In the last election, in 2019, the two major parties of Alberta won all the seats.

The page will eventually be updated to include the share of the popular vote for each party that contested the election. The party that had the third most nominees was the Green Party, with 41 candidates out of the 87 seats.


Comments

Alberta Provincial Election — 22 Comments

  1. You’ve got the results backwards. The two independents had been expelled from their caucuses. The NDP closed the gap on the Conservatives.

  2. Yeah these numbers are from the last election the New Democrats gained seats. Also does the liberal party not contest this province ?

  3. To Will, federal political parties and provincial political parties in Canada are kind of divorced from one another.

    There is an Alberta Liberal Party. They’ve effectively died this past term.

  4. The major Canadian parties are all communist. There are non communist parties in Canada, but they are minor parties.

  5. Some people claim that Canada has a multi party system, but that isn’t so on the provincial level. Because of plurality voting in single member districts, there are usually only two major parties in any given province, but which are not the same two in all provinces.

  6. I’m not aware of anything like a MAGA movement that’s a major party in any Canadian province, although the Trucker Convoy obviously had a lot of support all over Canada. Is there something I’m forgetting as far as that goes?

  7. CANADA FACTIONS-

    WEST – ONTARIO – QUEBEC – EAST

    LOTS OF GERRYMANDER BAND-AIDS FOR ADVANCED POLITICAL BRAIN CANCER.

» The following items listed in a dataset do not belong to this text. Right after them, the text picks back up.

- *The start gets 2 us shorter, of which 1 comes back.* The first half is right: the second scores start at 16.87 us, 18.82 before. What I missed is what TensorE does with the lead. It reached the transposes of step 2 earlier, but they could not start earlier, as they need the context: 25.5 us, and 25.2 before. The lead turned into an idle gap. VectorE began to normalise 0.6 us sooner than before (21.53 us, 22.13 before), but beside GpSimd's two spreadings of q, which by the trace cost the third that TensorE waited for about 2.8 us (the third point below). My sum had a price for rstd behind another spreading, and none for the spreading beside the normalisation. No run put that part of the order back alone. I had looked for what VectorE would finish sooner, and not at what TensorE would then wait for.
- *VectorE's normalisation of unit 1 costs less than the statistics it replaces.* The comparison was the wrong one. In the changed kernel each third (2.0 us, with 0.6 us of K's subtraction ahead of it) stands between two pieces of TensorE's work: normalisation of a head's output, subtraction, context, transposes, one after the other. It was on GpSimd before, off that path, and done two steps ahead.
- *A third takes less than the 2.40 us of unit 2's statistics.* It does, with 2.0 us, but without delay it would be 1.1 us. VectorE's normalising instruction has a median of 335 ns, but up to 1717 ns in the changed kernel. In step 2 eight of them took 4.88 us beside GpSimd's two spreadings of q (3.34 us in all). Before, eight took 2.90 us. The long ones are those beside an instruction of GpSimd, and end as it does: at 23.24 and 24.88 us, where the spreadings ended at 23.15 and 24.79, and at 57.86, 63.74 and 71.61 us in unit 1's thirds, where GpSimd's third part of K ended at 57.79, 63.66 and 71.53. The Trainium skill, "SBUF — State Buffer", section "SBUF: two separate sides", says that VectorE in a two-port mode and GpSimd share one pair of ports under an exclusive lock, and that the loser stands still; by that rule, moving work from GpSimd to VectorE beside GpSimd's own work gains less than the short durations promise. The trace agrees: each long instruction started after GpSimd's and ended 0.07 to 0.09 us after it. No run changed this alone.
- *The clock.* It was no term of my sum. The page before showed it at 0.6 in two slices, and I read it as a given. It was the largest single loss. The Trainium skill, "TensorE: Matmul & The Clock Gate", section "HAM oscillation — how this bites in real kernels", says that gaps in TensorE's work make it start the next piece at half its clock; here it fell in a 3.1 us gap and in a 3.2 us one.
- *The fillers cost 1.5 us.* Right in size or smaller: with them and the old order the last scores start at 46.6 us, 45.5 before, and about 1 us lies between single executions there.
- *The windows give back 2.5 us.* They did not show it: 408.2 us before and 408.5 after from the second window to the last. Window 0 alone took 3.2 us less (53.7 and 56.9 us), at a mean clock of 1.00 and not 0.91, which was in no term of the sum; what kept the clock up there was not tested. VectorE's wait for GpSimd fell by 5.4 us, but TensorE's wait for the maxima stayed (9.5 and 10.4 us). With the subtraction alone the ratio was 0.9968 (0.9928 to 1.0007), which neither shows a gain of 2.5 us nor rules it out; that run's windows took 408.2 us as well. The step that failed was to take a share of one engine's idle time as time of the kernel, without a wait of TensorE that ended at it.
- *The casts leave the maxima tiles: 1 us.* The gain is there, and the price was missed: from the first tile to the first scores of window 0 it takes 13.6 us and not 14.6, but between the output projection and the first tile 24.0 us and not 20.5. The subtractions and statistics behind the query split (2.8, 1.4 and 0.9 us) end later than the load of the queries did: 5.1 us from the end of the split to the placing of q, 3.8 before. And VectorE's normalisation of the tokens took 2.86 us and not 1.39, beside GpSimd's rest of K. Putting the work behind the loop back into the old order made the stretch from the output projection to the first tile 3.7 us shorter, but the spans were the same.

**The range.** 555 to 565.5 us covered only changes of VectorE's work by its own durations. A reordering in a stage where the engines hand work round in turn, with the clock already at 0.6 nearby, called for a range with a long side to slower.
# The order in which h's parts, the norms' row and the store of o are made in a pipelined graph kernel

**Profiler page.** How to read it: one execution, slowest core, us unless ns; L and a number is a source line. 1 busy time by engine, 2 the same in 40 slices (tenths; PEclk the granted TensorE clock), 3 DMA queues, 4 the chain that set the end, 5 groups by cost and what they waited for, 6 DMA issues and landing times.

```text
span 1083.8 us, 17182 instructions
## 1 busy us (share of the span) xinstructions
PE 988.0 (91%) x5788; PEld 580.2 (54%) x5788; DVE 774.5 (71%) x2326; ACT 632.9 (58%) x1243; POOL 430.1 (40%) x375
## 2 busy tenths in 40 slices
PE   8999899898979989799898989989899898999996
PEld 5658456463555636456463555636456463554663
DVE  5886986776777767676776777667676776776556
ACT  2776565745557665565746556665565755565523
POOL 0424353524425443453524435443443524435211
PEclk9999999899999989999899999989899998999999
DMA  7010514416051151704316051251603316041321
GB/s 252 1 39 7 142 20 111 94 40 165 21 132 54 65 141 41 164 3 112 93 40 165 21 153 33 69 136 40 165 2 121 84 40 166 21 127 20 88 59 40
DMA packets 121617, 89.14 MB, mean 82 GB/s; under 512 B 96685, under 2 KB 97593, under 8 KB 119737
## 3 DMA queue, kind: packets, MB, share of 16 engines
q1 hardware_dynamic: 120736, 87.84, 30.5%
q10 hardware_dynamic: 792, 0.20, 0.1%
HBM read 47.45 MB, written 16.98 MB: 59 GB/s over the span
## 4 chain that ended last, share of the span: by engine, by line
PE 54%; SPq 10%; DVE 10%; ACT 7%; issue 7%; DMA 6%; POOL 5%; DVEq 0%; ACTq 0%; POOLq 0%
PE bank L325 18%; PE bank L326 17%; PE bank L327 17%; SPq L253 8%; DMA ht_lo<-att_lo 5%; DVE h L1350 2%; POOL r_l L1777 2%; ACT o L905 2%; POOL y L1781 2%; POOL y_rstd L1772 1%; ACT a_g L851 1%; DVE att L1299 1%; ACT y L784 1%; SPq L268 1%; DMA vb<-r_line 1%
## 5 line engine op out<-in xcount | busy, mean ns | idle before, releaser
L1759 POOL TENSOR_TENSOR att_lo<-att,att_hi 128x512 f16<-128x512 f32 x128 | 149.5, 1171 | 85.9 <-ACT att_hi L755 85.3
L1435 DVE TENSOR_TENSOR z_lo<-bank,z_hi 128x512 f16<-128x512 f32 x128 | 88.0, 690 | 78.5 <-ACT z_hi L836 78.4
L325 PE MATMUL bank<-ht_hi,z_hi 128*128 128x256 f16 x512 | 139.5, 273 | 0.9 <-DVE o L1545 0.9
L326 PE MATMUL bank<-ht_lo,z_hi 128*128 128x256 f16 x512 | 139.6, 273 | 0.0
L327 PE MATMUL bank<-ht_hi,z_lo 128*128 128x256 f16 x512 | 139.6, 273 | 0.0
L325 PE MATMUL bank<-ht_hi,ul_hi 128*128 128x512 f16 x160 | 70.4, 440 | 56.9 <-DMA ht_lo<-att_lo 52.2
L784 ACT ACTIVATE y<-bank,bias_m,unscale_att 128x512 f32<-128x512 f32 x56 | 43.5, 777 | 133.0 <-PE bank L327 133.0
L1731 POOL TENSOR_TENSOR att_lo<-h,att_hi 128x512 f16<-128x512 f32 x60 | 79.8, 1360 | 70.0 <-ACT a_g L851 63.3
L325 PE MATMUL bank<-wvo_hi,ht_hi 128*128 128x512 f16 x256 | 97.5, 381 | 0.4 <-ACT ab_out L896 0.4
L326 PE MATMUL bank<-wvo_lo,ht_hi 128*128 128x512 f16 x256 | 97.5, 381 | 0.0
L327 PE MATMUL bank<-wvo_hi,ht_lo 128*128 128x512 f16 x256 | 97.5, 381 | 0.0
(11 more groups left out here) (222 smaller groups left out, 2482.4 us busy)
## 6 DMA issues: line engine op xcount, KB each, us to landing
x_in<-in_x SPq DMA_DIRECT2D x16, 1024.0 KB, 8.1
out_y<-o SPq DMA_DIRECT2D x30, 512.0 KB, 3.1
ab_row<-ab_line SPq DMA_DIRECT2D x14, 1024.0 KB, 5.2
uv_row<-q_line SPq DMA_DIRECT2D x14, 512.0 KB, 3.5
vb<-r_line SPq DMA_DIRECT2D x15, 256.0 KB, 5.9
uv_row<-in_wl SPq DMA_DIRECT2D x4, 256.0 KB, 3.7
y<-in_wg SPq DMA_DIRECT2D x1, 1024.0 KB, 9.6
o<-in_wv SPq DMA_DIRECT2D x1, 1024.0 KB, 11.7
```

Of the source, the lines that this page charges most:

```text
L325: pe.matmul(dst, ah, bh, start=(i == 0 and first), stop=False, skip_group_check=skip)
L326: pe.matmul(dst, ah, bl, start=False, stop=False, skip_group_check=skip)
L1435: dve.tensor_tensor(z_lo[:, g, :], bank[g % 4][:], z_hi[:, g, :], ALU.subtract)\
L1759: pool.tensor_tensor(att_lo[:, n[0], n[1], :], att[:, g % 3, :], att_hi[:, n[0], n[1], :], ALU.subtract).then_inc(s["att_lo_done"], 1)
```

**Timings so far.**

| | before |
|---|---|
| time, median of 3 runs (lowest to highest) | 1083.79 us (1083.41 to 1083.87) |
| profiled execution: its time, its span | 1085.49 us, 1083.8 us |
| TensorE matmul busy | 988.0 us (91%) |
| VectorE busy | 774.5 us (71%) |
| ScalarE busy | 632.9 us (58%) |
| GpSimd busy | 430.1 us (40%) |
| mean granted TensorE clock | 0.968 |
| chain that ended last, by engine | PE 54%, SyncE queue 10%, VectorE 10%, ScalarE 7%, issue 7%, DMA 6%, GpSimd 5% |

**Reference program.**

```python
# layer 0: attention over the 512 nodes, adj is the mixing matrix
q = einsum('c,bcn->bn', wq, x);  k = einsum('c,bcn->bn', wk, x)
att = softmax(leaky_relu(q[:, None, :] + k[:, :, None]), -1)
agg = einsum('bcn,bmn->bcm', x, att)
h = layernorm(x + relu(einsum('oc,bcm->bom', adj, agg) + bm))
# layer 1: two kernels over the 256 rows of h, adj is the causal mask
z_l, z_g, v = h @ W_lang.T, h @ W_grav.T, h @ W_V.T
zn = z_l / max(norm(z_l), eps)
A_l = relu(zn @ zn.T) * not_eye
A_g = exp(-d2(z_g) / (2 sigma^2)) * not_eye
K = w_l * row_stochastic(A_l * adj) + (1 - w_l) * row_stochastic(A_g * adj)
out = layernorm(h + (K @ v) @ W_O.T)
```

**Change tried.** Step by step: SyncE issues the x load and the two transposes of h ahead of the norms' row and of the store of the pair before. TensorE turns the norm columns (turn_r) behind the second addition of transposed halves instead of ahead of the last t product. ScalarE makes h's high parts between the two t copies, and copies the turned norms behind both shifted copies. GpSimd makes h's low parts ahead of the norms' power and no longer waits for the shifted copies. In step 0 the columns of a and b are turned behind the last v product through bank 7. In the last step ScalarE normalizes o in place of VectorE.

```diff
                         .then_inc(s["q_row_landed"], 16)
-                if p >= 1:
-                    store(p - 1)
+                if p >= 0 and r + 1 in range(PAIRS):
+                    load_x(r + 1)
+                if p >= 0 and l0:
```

  8. Whatever that’s supposed to mean. In any case, unless anyone has an example to the contrary, the major parties in every province of Canada are all different flavors of communist. This was also the case in the United States until Donald Trump made the GOP a lot better, although there’s still much more that remains to be done on that front. It may take until the Donald Trump Jr presidency for the process to be fully completed and the GOP cemented as a truly Anticommunist, Nationalist party. Until that happens, and until Chinese communism is finally defeated, we are in grave peril of far worse than even everything the world has suffered in the last hundred years.

  9. @Will,

    The Liberals finished 7th.

    With the rise of the NDP, they were squeezed.

  10. What’s the closest any Canadian provinces have to a nationalist-conservative major party somewhere along the lines of Trump/MAGA, LePen, Meloni, Orban, etc? Assuming Roy is correct above. Are there any efforts underway to qualify one, and how are they coming along?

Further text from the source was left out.